Os casos que analisei em minha pesquisa são alarmantes e revelam um padrão sistemático:
  • Belo Sun (Pará): Em seu projeto para instalar a maior mina de ouro a céu aberto do Brasil na Volta Grande do Xingu, o Estudo de Impacto Ambiental simplesmente ignorou a existência de povos indígenas na vizinhança. O projeto ainda prevê uma barragem de rejeitos de alto risco, ameaçando uma catástrofe com consequências incalculáveis.

  • Equinox Gold (Maranhão): O rompimento parcial de um talude de sua barragem de rejeitos afetou diretamente 4 mil pessoas, contaminando rios e isolando comunidades. Moradores já relatavam problemas crônicos, como casas rachadas e doenças respiratórias causadas pela poeira da mineração.

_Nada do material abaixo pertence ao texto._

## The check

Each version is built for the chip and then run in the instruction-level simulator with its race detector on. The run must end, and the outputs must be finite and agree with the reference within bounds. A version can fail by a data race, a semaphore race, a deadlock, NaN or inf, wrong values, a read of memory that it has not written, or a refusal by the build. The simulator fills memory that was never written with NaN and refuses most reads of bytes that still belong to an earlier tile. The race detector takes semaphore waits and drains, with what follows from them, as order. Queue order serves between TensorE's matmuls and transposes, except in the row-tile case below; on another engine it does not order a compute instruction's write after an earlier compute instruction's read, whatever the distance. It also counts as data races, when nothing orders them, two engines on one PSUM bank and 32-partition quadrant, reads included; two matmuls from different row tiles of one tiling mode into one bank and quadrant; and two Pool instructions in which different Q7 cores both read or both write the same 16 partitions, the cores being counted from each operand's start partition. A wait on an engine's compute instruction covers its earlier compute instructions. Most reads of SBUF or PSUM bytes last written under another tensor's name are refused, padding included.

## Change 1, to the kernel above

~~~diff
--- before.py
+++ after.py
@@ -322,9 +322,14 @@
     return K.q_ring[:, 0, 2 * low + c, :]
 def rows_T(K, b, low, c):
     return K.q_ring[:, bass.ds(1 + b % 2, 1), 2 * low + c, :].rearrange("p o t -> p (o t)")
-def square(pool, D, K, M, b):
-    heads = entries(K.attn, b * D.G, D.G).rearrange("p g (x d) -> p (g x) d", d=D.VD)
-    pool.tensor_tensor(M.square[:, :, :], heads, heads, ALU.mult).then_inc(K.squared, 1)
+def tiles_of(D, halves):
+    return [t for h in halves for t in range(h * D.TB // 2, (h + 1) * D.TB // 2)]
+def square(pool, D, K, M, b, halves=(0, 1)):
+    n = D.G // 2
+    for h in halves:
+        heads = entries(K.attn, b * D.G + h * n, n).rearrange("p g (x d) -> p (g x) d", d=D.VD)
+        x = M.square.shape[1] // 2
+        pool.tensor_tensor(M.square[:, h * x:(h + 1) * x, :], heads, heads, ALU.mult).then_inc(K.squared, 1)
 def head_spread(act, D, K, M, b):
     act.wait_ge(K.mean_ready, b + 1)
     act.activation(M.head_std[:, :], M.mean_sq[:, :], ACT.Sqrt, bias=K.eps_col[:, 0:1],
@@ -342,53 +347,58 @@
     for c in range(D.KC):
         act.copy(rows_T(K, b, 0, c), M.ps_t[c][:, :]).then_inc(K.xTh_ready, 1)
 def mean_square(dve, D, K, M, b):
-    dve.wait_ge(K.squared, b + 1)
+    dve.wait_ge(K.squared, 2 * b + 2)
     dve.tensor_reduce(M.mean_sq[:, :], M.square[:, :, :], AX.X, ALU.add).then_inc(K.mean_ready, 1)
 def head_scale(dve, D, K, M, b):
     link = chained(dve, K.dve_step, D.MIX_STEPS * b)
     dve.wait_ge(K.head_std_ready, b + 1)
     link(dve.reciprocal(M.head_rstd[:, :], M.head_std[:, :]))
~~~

  • Potássio do Brasil (Amazonas): O projeto de extração de potássio em Autazes ameaça diretamente o povo indígena Mura, que aguarda a demarcação de suas terras há mais de 20 anos. O licenciamento avançou sem a consulta prévia, livre e informada exigida pela Constituição e pela Convenção 169 da OIT.

Esses não são "acidentes", mas o resultado lógico de um modelo que trata territórios e vidas como descartáveis.

A Resposta do Direito: Entre a Impunidade Sistêmica e a Justiça Militante

Se as violações são estruturais, a resposta jurídica também precisa ser. Felizmente, o constitucionalismo socioambiental brasileiro, inaugurado em 1988, nos oferece ferramentas robustas.

Como bem demonstra a jurisprudência do Superior Tribunal de Justiça, consolidada na análise de Álvaro Mirra, a responsabilidade civil por dano ambiental no Brasil é objetiva e fundamentada na teoria do risco integral. Isso significa que a obrigação de reparar o dano independe da prova de culpa e não admite excludentes como caso fortuito ou força maior. Quem desenvolve uma atividade de risco, assume a responsabilidade integral por suas consequências.

Nesse contexto, proponho a aplicação da tese do dano existencial coletivo. Diferente do dano moral, que afeta a honra ou a imagem, o dano existencial atinge o "projeto de vida" de uma pessoa ou, no caso, de toda uma comunidade. Quando a contaminação de um rio impede uma comunidade ribeirinha de pescar, quando a ameaça de um projeto impede um povo indígena de viver segundo suas tradições, o que se fere não é apenas o presente, mas a própria possibilidade de um futuro. A reparação, aqui, visa a compensar a destruição de um modo de vida.

Contudo, a luta não pode parar nas fronteiras nacionais. Para desmantelar a "arquitetura da impunidade", é preciso uma resposta global. O caminho mais promissor é o debate para um Tratado Vinculante sobre Empresas Transnacionais e Direitos Humanos no âmbito da ONU, que busca estabelecer a obrigação extraterritorial de Estados como o Canadá de responsabilizar suas empresas por violações cometidas no exterior.

Concluo, portanto, que a incompatibilidade do modelo neoextrativista com a nossa Constituição é absoluta. A resposta do Direito não pode ser tímida. Ela exige uma combinação de coragem no plano interno, aplicando teses que deem conta da dimensão coletiva e existencial dos danos, com uma pressão incansável por justiça no plano global. É a luta por um Direito que, como propõe o humanismo realista, parta da realidade social concreta para se afirmar como instrumento de transformação e de defesa intransigente da dignidade humana.